Mówienie mechanistyczne, peroksydazy można również podzielić na kategorie zgodnie z naturą atomów znalezionych w ich centrum katalitycznym. W ten sposób opisano hemoperoksydazy (najczęstsze), wanad-haloproksydazy i inne.

Może ci służyć: pinocytoza: proces, funkcje i różnica w fagocytozie

Hemoperoksydazy

Jak już wspomniano, te peroksydazy mają grupę protetyczną w swoim centrum katalitycznym znanym jako Grupo Hemo. Atom żelaza w tym miejscu jest koordynowany przez cztery wiązania z atomami azotu.

Vanadio-halperoksydazy

Zamiast grupy HEMO, wanadio-wodoreksydazy mają wanadato jako grupa protetyczna.
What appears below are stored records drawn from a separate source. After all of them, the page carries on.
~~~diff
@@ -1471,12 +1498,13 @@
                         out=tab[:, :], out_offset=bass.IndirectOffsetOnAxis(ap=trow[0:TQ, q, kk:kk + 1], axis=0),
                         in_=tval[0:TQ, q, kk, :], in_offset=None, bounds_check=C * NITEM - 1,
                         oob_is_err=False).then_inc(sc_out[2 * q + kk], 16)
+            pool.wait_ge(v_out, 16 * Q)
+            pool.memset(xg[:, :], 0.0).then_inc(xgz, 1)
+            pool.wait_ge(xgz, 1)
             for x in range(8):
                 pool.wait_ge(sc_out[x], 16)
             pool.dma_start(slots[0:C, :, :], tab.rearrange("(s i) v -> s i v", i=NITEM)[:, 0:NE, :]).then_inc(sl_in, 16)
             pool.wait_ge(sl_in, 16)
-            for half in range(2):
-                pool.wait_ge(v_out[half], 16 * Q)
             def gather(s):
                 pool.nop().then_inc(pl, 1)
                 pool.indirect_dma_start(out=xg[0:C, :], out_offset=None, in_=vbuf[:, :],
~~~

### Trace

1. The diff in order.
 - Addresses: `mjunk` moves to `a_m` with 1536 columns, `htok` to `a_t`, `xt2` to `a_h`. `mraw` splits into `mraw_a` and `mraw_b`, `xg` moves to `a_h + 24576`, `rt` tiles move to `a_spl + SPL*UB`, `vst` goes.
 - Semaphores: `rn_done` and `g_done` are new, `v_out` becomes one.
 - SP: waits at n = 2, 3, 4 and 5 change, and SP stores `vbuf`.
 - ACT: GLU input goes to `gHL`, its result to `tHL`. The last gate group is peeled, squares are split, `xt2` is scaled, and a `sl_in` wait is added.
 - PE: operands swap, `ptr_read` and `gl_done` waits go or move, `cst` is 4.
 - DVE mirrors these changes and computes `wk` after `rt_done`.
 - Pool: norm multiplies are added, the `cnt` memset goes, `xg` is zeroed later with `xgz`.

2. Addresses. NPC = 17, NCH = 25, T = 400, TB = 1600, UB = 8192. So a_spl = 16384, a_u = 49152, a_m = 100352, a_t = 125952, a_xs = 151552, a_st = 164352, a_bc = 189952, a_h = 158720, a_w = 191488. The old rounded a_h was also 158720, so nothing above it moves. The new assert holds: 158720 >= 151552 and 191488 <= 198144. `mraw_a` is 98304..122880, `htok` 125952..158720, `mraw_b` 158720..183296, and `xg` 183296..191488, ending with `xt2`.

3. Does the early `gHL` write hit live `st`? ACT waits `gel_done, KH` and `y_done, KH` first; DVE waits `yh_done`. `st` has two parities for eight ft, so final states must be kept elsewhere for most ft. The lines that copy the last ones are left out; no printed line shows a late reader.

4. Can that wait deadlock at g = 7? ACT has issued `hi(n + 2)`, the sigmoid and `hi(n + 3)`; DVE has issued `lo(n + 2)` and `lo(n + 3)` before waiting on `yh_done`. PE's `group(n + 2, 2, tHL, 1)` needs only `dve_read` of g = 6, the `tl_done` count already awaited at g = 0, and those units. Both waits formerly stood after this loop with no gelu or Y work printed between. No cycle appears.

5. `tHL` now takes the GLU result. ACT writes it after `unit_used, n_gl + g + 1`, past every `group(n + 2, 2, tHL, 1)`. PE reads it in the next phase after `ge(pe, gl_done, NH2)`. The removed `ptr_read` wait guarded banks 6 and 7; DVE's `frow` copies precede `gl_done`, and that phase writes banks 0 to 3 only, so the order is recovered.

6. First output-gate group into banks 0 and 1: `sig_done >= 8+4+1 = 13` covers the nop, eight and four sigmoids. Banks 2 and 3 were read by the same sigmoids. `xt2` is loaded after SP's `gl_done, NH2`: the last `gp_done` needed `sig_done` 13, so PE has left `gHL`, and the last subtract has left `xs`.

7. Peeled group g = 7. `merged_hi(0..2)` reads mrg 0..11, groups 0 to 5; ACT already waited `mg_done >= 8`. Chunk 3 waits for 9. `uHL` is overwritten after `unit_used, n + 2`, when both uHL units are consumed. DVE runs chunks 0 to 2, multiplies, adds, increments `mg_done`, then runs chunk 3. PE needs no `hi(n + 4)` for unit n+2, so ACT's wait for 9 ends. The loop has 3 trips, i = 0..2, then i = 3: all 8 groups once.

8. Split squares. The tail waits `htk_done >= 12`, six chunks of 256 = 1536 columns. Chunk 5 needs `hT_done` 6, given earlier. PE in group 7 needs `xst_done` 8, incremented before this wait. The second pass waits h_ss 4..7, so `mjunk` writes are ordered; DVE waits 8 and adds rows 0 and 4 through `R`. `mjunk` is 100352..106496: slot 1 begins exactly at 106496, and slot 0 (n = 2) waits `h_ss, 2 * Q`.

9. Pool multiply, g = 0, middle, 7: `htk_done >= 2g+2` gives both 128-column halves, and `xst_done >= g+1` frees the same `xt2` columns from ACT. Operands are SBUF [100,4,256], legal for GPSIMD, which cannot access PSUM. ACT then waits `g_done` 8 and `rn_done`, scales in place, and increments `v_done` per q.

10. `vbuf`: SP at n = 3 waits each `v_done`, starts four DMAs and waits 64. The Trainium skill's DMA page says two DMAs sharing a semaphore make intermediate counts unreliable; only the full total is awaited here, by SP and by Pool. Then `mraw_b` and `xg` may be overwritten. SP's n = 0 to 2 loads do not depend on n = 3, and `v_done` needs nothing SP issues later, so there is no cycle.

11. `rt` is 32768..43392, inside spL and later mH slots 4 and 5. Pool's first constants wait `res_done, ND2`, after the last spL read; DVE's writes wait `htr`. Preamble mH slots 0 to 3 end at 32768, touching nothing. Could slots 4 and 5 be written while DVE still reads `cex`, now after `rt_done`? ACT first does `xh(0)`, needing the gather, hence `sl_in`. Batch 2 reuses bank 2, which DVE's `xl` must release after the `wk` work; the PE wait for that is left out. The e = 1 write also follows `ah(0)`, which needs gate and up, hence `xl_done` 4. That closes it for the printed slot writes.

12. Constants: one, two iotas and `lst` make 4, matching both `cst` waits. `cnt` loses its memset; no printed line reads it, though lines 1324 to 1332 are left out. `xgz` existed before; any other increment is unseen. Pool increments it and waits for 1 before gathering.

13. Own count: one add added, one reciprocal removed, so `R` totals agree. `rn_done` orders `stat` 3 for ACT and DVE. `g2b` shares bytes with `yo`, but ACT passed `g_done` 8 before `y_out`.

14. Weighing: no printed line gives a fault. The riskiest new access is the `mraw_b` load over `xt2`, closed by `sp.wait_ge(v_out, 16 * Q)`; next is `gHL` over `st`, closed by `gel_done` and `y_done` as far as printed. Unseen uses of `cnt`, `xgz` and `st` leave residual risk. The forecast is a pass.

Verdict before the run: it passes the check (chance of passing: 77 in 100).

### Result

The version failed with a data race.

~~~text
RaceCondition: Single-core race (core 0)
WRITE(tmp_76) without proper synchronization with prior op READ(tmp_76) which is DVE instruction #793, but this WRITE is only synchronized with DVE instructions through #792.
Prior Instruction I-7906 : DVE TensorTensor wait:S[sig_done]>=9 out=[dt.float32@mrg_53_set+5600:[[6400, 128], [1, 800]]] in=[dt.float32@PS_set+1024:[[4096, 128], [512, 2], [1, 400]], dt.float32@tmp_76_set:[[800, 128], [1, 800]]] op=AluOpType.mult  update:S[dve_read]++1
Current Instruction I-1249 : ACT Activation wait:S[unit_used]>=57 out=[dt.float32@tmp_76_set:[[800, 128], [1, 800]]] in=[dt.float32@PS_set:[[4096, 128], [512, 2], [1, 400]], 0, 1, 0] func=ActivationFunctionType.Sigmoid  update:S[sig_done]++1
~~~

Te enzymy zostały odizolowane z organizmów morskich i niektórych grzybów lądowych.

Wanad w tej grupie jest koordynowany przez trzy nieproteiczne tlenie, azot z pozostałości histydyny i azot wiązania azidowego.

Inne peroksydazy

W tej grupie kategoryzuje wiele bakteryjnych haryperoksydaz, które mają grupy protetyczne niż hemo lub wanad. W tej grupie występują również peroksydaza glutation.

Bibliografia

1. Alberts, ur., Dennis, ur., Hopkin, k., Johnson, a., Lewis, J., Raff, m.,... Walter, p. (2004). Niezbędna biologia komórki. Abingdon: Garland Science, Taylor & Francis Group.
2. Bank, l. (1997). Właściwości strukturalne nadtlenków. Journal of Biotechnology, 53, 253-263.
3. Deurzen, m. P. J. Van, rantwijk, f. Van i Sheldon, r. DO. (1997). Selektywne utleniania katalizowane przez peroksydazy. Czworościan, 53(39), 13183-13220.
4. Dunford, godz. B., I Stillman, J. S. (1976). O funkcji i mechanizmie działania peroksydaz. Przegląd chemii koordynacji, 19, 187-251.
5. Hamid, m., & Rehman, k. (2009). Potencjalne zastosowania nadtlenków. Chemia gastronomiczna, 115(4), 1177-1186.
6. Rawn, J. D. (1998). Biochemia. Burlington, Massachusetts: Neil Patterson Publishers.
7. Stansfield, w. D., Colomé, J. S., I Cano, R. J. (2003). Biologia molekularna i komórkowa. (K. I. Cullen, wyd.). Ebooki McGraw-Hill.